Target Corp. posted mediocre fourth-quarter earnings Tuesday but turned its efforts toward jazzing up spring offerings and keeping a lid on expenses as it tries to ride out the economic woes that have kept shoppers out of its stores.
Like other grocers, it's also increasing food prices, hoping to pass on some of its higher costs to consumers. But President Gregg Steinhafel said in a conference call with analysts that he'll see how that shakes out in the next 60 to 90 days, as the company maintains its commitment to match rival Wal-Mart Stores on most prices.
Target's quarterly sales growth at stores open for a year or longer grew 0.2 percent, marking the first time in more than three years that the company has failed to outperform Wal-Mart.
In the past, Target has been able to bank on its image as a trend-setter for people on tight budgets. The company said it intends to keep looking for ways to wow customers, even as discretionary spending has ebbed to a near-trickle for the hard-hit middle class.

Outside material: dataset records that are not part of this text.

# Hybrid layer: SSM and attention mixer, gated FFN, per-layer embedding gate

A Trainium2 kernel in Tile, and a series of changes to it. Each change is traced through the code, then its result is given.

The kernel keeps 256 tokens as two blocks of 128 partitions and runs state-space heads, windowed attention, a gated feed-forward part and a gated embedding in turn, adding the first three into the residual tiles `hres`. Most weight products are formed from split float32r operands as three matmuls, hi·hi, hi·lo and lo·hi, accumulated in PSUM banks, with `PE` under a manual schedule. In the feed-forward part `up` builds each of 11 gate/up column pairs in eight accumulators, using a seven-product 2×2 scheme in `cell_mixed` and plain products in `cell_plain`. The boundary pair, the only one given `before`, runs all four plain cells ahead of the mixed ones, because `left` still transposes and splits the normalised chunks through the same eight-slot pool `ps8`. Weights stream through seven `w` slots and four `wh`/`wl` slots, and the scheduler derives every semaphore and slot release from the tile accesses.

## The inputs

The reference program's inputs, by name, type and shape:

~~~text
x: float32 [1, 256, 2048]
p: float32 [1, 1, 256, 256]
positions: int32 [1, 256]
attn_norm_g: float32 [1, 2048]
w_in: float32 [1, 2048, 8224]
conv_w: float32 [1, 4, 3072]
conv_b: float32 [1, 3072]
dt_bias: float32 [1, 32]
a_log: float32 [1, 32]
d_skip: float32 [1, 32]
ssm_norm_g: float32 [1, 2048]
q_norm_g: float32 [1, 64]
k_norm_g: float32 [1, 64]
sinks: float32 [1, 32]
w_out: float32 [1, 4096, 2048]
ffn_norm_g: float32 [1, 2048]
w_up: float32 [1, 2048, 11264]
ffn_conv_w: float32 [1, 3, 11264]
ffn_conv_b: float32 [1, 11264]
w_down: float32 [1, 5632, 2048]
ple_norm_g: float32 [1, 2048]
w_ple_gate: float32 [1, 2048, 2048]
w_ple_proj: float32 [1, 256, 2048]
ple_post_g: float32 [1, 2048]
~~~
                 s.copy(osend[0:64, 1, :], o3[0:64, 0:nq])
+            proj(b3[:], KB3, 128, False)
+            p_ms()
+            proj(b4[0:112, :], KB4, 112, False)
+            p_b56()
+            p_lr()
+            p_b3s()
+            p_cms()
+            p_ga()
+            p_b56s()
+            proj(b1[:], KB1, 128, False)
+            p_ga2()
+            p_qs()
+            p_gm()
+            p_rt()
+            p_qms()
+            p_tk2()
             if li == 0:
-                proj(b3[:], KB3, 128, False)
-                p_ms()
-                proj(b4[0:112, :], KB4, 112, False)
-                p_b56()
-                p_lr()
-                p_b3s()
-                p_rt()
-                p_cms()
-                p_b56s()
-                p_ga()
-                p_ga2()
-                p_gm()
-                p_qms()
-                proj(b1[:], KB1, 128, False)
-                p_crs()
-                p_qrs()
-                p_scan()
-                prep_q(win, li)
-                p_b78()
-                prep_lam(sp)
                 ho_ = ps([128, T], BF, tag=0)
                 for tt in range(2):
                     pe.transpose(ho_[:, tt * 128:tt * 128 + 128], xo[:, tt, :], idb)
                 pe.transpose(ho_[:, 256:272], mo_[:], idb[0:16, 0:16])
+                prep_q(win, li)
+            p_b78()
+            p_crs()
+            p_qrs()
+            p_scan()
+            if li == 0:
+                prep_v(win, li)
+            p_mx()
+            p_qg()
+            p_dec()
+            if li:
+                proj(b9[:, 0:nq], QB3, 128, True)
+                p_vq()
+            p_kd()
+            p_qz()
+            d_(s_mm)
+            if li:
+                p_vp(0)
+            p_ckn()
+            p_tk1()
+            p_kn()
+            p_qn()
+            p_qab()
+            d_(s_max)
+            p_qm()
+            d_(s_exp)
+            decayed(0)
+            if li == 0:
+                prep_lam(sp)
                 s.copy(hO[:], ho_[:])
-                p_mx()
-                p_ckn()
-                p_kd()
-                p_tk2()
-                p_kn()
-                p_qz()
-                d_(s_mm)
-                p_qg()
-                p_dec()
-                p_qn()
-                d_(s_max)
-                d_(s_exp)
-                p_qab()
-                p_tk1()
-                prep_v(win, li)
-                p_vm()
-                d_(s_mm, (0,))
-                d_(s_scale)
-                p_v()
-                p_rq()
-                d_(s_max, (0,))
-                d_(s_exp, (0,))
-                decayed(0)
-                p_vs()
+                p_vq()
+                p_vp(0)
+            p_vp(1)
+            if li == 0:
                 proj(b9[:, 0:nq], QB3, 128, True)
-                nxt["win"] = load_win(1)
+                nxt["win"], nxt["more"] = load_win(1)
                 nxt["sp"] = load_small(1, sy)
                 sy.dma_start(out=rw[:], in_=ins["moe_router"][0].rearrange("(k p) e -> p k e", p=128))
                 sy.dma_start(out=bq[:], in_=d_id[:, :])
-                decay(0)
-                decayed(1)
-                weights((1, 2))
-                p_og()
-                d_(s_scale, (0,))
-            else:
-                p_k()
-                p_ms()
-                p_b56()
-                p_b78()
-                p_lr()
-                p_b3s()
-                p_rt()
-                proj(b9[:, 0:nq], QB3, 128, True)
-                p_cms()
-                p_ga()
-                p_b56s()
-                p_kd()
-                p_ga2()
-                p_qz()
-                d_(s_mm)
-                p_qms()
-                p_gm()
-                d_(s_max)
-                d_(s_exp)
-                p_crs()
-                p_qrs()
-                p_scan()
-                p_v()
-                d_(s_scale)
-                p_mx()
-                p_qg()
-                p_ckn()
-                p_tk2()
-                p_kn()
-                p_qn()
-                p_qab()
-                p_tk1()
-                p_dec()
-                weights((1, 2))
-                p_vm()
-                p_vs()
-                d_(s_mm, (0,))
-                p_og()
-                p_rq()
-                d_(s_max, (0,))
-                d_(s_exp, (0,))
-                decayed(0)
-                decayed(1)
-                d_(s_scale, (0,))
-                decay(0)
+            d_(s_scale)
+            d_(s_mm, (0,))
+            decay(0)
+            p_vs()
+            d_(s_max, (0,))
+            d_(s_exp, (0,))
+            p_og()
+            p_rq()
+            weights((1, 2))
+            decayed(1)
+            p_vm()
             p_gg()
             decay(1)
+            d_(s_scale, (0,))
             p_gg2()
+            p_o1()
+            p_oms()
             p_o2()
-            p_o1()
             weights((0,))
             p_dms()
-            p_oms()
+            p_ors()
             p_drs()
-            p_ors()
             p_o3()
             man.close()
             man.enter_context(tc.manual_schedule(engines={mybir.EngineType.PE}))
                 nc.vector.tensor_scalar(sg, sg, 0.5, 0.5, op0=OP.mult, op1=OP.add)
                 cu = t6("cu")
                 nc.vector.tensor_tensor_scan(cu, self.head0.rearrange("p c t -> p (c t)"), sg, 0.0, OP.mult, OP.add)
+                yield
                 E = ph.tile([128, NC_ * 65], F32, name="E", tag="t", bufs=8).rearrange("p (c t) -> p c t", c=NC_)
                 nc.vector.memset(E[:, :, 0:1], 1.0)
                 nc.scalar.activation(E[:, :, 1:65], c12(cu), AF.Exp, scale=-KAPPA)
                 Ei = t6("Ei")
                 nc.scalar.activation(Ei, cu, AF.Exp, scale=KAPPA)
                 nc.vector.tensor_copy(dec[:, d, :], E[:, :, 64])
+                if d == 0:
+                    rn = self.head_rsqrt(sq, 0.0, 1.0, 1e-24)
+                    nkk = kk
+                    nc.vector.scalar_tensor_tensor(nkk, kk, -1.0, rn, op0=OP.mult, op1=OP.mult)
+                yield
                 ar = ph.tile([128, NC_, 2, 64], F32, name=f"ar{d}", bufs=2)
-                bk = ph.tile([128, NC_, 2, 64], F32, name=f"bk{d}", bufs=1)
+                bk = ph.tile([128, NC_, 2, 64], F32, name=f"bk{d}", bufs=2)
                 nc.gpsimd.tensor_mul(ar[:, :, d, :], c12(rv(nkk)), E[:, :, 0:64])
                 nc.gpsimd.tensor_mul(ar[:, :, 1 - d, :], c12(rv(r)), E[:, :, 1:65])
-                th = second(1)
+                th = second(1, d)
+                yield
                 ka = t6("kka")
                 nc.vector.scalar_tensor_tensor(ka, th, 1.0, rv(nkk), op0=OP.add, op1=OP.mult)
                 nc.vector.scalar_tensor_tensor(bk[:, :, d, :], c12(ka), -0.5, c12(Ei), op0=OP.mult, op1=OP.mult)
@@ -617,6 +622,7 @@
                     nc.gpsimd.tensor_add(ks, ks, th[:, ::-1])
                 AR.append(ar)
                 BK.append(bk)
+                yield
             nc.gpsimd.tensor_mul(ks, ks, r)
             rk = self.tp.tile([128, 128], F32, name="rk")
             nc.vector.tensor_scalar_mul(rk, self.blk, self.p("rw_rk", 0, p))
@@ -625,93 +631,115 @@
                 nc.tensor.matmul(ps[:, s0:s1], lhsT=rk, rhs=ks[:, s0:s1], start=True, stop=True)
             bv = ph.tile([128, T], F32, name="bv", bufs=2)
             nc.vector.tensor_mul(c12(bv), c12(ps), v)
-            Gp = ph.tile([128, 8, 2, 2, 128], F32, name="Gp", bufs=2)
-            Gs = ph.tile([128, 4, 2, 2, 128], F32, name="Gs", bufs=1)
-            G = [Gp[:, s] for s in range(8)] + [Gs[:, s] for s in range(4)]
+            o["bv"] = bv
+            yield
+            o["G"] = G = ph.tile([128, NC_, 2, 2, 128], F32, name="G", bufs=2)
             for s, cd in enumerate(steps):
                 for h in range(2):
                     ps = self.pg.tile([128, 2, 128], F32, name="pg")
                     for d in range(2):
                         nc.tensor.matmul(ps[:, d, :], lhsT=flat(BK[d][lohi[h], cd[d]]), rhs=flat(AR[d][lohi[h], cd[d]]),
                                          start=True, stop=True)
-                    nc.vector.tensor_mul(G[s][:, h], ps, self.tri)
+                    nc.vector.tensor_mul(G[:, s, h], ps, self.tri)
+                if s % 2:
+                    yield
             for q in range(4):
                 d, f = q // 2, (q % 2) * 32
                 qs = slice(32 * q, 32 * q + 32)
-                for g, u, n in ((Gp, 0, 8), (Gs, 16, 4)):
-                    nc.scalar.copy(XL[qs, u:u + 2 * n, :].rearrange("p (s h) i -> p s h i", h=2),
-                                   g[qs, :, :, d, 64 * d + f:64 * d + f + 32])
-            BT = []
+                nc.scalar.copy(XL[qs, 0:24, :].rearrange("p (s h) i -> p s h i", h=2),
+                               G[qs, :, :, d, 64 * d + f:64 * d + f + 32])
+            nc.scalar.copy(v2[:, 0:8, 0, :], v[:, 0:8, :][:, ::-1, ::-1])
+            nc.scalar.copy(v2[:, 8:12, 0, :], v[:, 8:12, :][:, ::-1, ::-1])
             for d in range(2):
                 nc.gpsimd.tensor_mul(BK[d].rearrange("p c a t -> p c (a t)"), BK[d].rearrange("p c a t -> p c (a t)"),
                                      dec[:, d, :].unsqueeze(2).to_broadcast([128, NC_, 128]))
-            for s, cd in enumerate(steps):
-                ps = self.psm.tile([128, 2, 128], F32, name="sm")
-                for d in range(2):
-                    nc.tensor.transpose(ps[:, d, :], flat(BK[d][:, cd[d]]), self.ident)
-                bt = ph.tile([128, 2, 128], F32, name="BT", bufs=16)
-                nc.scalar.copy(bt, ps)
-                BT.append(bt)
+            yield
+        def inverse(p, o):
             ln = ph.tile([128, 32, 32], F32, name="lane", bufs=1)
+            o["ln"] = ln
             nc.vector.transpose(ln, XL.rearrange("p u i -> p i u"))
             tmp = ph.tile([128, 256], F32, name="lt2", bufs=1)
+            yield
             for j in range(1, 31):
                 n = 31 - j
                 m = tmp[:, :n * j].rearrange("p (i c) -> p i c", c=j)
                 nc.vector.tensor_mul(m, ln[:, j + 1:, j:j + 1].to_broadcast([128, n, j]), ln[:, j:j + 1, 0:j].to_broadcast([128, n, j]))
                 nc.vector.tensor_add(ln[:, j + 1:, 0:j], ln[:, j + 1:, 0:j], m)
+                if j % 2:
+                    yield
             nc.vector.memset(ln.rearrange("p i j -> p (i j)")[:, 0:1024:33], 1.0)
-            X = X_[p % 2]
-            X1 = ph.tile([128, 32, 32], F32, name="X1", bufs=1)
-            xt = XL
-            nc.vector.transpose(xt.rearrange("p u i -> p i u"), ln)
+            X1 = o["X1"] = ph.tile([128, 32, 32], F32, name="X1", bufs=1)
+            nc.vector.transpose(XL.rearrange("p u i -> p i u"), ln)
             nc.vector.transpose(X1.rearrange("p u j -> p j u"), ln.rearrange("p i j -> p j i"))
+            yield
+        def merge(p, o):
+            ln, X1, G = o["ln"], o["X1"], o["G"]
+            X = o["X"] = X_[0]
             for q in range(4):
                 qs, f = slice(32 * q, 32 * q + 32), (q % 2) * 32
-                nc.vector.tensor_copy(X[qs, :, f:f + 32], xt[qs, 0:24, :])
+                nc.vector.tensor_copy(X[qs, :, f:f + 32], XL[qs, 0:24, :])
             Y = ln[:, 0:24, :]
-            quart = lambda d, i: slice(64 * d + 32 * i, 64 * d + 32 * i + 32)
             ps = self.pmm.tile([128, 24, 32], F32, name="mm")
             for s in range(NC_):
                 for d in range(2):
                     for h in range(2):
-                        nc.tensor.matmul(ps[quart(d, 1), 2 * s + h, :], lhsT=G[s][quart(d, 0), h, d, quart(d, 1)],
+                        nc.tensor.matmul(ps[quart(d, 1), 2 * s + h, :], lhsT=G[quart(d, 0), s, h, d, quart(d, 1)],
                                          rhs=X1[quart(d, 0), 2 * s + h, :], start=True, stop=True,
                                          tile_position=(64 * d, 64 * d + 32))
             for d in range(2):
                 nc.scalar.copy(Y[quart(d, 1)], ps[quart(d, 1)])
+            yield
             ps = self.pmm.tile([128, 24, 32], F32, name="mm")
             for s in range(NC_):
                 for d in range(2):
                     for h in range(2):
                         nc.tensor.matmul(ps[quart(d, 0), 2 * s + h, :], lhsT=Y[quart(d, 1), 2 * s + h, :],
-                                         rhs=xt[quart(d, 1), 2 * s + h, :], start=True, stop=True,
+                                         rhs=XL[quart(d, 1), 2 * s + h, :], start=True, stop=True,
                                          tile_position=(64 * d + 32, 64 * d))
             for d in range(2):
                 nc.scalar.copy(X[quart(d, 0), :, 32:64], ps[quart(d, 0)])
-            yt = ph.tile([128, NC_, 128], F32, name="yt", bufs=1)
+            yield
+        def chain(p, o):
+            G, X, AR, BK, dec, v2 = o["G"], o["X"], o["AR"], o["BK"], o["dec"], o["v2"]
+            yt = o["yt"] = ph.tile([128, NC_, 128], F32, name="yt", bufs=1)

On Sunday, it will launch the latest Go International offerings from emerging designers Milla Jovavich and Carmen Hawk. A line of organic cosmetics is in the works, and on March 23, a new line of jewelry by Justin Giunta will be launched.
"They don't want to go too far out on a limb with discretionary product categories like apparel or home furnishings," said Stephanie Hoff, an analyst with Edward Jones in New York. "In a recessionary environment, they could get stuck with a lot of excess inventory if they made too many big bets in areas like that."
Target reported an 8.1 percent decline in fourth-quarter profits, as sales skidded on high-margin goods such as home furnishings and clothing. For the quarter ended Feb. 2, the Minneapolis-based retailer reported net income of $1.03 billion, or $1.23 a share, down from $1.12 billion, or $1.29 a share a year ago. Sales increased 0.8 percent to $19.8 billion in the quarter.
Earnings for the fiscal year increased 4 percent to $5.27 billion, or $3.33 per share, on a 6.5 percent revenue gain to $63.37 billion, helped by new-store expansion and revenue from credit-card operations.